RT Erdogan, premier président élu au suffrage universel est habité par l’idée de modifier la Constitution. N’acceptant plus d’être un président «protocolaire», il veut devenir un chef de l’exécutif doté de larges pouvoirs. Installé dans un palais de 200.000 mètres carrés à Ankara, après son élection à la présidence, il a des discours sur l’idée d’une «nouvelle Turquie», dont il sera l’initiateur ou plutôt le créateur, à l’image de Mustapha Kamel Atatürk.
Le gouvernement a été choisi en fonction de la loyauté au président. Son gendre, Berat Al Bayrak, 37 ans, a été nommé à la tête du ministère de l’Energie, doté d’un vaste plan d’investissements de 125 milliards de dollars.
Pour redonner les taux de croissance proches des deux chiffres, le gouvernement mise sur la diversification des sources d’énergie.
Cependant, le mode de gouvernance politique presque totalitaire, uni-autoritaire, est un handicap majeur et un signe de déclin du changement démocratique; provoquant des tensions politiques violentes et un recul sur la scène économique et sociale.
Dans son ouvrage intitulé «La Revanche des passions (Fayard, 2015), Pierre Hassner, chercheur en relations internationales, analyse «les métamorphoses de la violence et les crises du politique». Les soubresauts de notre actualité ne peuvent être compris sans recourir aux plus anciennes catégories de la philosophie, celles qui, dès l’Antiquité grecque, et plus tard dans «la science morale et politique» de Kant, Hobbes ou Spinoza, cherchaient à décrire, comprendre et juguler les passions humaines: l’avidité, la peur, et l’horreur dont les diverses conjugaisons ne produisent que de la haine, de la guerre, de l’instabilité…
Bien avant Pierre Hassner, Confucius avait bien défini le «bon souverain dans ses entretiens (Entretiens de Confucius (XX, 2) traduction d’Anne Cheng. Edition Seuil, 1981).
«Zizhang demande à Confucius ce qu’il faut faire pour bien gouverner.
«Le Maître: il suffit d’honorer les cinq Qualités et bannir les Quatre Défauts.
«Le prince Zizhang: Qu’appelez-vous les cinq Qualités?
«Le Maître : L’homme de bien est capable d’être généreux sans gaspillage, de faire travailler le peuple sans susciter rancune, d’avoir des aspirations sans convoitise, d’être grand seigneur sans prendre de grands airs, d’être imposant sans être intimidant.

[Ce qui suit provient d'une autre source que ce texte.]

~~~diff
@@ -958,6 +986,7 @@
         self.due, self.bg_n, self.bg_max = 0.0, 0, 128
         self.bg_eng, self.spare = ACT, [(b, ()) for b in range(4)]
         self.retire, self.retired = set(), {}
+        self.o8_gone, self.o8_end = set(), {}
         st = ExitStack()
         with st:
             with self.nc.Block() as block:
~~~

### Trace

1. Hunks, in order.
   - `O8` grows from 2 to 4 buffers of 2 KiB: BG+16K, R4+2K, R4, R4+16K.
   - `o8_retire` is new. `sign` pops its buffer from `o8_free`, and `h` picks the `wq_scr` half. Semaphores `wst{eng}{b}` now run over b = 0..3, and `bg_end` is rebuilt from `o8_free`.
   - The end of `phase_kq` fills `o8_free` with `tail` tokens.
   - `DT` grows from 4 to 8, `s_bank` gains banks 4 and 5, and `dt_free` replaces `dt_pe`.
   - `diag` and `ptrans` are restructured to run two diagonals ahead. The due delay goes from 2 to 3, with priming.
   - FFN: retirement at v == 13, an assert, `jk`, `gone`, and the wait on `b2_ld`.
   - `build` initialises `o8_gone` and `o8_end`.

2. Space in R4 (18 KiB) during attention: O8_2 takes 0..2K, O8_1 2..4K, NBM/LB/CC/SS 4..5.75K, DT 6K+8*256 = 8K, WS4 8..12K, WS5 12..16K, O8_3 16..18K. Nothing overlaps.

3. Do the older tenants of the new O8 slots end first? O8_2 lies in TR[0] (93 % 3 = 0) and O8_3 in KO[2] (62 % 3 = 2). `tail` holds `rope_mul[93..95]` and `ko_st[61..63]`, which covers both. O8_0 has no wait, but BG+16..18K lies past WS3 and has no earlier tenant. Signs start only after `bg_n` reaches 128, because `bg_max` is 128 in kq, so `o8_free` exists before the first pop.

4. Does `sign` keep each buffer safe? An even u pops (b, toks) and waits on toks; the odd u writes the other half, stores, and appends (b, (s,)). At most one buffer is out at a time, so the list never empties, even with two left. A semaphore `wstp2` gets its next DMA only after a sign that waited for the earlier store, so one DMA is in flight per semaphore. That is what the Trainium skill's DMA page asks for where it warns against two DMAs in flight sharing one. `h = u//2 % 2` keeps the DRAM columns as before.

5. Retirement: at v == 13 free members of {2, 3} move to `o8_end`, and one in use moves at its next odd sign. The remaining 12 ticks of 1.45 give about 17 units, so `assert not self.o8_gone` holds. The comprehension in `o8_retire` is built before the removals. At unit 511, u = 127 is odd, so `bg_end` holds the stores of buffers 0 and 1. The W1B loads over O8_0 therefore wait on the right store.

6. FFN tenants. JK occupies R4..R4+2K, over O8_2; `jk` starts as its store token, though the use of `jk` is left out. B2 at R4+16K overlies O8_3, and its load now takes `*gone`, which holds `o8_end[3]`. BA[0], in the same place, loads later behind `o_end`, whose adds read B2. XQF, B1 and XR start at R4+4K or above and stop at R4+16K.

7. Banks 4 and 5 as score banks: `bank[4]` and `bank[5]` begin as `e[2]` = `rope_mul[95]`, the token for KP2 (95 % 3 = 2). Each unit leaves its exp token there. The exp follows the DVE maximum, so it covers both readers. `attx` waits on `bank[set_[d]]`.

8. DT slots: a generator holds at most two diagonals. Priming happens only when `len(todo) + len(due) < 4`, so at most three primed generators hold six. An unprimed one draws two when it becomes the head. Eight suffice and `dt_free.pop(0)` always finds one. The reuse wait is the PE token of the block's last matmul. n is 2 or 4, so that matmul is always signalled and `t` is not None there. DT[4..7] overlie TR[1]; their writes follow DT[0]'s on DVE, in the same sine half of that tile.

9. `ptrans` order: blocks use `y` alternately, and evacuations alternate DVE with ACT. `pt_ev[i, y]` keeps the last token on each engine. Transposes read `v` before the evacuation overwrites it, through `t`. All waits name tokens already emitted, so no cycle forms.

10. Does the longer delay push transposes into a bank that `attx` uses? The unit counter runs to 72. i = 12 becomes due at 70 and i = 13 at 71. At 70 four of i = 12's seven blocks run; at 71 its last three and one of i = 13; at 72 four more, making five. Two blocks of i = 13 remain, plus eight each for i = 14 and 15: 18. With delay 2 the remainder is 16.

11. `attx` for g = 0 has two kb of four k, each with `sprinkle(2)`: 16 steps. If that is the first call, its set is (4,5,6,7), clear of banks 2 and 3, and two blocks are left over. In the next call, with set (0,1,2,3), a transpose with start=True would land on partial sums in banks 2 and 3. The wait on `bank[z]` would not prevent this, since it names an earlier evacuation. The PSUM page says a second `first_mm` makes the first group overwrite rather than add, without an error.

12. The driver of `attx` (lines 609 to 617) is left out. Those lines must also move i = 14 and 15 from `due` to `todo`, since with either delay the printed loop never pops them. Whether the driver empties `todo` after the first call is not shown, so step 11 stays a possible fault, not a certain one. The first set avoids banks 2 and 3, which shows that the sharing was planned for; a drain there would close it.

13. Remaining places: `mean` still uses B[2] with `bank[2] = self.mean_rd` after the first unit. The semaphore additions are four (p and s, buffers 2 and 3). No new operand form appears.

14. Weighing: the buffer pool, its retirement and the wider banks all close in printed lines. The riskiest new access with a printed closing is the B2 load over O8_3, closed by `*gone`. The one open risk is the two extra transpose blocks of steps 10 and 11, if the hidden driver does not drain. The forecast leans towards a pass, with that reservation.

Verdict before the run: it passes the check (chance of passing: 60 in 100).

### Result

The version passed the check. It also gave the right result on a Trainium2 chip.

«Zizhang : Qu’entendez-vous par les Quatre Défauts?
«Le Maître : Punir de mort au lieu d’instruire, c’est la tyrannie; attendre qu’un travail soit fait sans donner de préavis, c’est de l’oppression; être lent à émettre des ordres, et prompt à exiger leur exécution, c’est de l’arbitraire; donner à quelqu’un son dû tout en le faisant avec parcimonie, c’est de la mesquinerie de petit employé».

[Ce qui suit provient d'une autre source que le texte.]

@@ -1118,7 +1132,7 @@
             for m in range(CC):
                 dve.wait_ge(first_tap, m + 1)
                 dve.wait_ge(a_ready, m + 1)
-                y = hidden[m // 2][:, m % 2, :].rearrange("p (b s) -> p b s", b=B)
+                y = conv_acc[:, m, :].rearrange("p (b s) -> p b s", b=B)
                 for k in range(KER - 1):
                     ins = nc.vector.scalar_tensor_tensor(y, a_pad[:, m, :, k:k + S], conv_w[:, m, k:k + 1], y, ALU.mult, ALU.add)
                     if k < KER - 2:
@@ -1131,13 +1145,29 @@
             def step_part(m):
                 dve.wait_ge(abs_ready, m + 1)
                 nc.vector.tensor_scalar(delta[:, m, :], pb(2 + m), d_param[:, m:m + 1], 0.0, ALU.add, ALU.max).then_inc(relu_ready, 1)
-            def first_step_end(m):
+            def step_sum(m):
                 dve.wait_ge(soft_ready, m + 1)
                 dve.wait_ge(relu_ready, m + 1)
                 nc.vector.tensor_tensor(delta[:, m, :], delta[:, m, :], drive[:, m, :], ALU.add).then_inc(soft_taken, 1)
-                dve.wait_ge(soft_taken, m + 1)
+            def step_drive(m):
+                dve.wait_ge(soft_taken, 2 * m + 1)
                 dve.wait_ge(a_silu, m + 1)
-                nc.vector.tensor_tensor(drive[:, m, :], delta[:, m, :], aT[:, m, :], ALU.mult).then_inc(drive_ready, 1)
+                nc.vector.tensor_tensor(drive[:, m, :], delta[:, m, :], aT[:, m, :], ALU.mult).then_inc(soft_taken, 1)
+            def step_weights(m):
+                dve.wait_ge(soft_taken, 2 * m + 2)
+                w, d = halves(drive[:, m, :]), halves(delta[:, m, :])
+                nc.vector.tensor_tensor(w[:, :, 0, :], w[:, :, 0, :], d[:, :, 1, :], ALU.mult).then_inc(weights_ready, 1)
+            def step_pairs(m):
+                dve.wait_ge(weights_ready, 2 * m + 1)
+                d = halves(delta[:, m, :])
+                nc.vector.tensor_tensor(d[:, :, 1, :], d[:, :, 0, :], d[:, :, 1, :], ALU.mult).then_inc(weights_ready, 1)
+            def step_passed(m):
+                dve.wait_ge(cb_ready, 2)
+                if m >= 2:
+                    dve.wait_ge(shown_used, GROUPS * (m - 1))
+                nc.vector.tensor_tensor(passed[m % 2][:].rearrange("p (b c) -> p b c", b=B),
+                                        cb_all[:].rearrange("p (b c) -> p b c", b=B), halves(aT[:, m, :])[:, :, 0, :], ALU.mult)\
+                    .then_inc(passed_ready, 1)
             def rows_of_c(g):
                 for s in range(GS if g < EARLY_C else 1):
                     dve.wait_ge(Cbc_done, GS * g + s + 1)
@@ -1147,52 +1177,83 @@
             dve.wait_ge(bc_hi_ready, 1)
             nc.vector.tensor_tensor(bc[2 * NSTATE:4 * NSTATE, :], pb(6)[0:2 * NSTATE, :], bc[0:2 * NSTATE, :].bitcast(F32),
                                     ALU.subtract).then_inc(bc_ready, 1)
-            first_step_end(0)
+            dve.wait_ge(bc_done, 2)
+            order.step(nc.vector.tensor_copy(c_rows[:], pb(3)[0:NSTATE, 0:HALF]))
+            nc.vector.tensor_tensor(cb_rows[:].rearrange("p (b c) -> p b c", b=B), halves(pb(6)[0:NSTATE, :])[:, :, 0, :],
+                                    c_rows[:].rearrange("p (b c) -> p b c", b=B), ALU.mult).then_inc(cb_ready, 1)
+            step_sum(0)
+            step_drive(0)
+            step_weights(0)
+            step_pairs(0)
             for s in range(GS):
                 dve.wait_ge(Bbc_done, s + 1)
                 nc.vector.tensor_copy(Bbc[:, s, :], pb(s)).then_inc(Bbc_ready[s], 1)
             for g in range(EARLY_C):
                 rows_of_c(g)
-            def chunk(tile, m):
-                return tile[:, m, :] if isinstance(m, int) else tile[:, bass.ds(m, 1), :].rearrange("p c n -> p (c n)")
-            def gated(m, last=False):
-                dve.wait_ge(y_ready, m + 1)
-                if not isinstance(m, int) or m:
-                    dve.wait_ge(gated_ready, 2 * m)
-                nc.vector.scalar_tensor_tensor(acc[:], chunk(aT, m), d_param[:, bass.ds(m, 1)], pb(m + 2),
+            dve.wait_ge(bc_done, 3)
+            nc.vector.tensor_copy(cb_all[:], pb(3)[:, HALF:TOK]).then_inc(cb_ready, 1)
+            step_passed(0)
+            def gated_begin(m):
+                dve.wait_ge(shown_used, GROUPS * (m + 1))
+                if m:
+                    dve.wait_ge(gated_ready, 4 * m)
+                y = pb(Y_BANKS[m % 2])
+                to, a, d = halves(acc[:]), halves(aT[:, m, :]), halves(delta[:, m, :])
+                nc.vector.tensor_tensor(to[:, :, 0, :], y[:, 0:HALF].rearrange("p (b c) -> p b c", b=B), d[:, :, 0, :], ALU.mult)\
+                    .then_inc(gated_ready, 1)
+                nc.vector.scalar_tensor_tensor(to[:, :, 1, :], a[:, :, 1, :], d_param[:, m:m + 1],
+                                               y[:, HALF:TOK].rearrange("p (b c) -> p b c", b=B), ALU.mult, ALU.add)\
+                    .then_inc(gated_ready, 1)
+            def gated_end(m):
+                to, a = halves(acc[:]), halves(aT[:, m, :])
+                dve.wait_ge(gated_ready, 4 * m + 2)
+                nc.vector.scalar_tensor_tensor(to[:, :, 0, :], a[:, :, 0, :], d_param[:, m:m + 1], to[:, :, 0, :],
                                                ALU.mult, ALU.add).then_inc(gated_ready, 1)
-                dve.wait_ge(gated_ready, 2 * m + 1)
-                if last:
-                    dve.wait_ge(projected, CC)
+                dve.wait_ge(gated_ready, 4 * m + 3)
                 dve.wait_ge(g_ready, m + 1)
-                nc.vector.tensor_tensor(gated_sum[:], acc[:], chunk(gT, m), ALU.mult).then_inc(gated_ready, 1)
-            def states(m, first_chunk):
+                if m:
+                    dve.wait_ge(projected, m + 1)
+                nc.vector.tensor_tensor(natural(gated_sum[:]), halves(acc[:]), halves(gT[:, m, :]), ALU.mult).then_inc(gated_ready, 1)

Au lieu de lire Confucius, le vrai maître de la Chine, ou Pierre Hassner, Erdogan, comme les gouvernants du Tiers-Monde, opte pour la «Politique de l’autruche», qui cache la tête dans le sable pour ne rien voir, et recourt à un discours du type: «Nous ne nous plions qu’à Dieu». Qui lui a demandé de se plier au Diable?

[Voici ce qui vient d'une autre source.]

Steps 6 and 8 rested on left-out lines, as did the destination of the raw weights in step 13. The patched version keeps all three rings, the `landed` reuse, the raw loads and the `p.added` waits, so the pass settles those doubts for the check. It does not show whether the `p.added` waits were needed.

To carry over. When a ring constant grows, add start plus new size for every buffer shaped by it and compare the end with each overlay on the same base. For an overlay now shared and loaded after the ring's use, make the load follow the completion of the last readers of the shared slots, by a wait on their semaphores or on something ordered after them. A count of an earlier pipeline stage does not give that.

Déjà en 1966, dans son ouvrage «Prévoir le présent», Edition Gallimard, dont le titre nous renvoie aux propos de Turgot: «le véritable but de la politique est en quelque sorte de prévoir le présent», Edgar Faure écrivait: «A l’heure où la géométrie, dit-on, se lasse d’être euclidienne, il est temps que la politique s’avise de le devenir».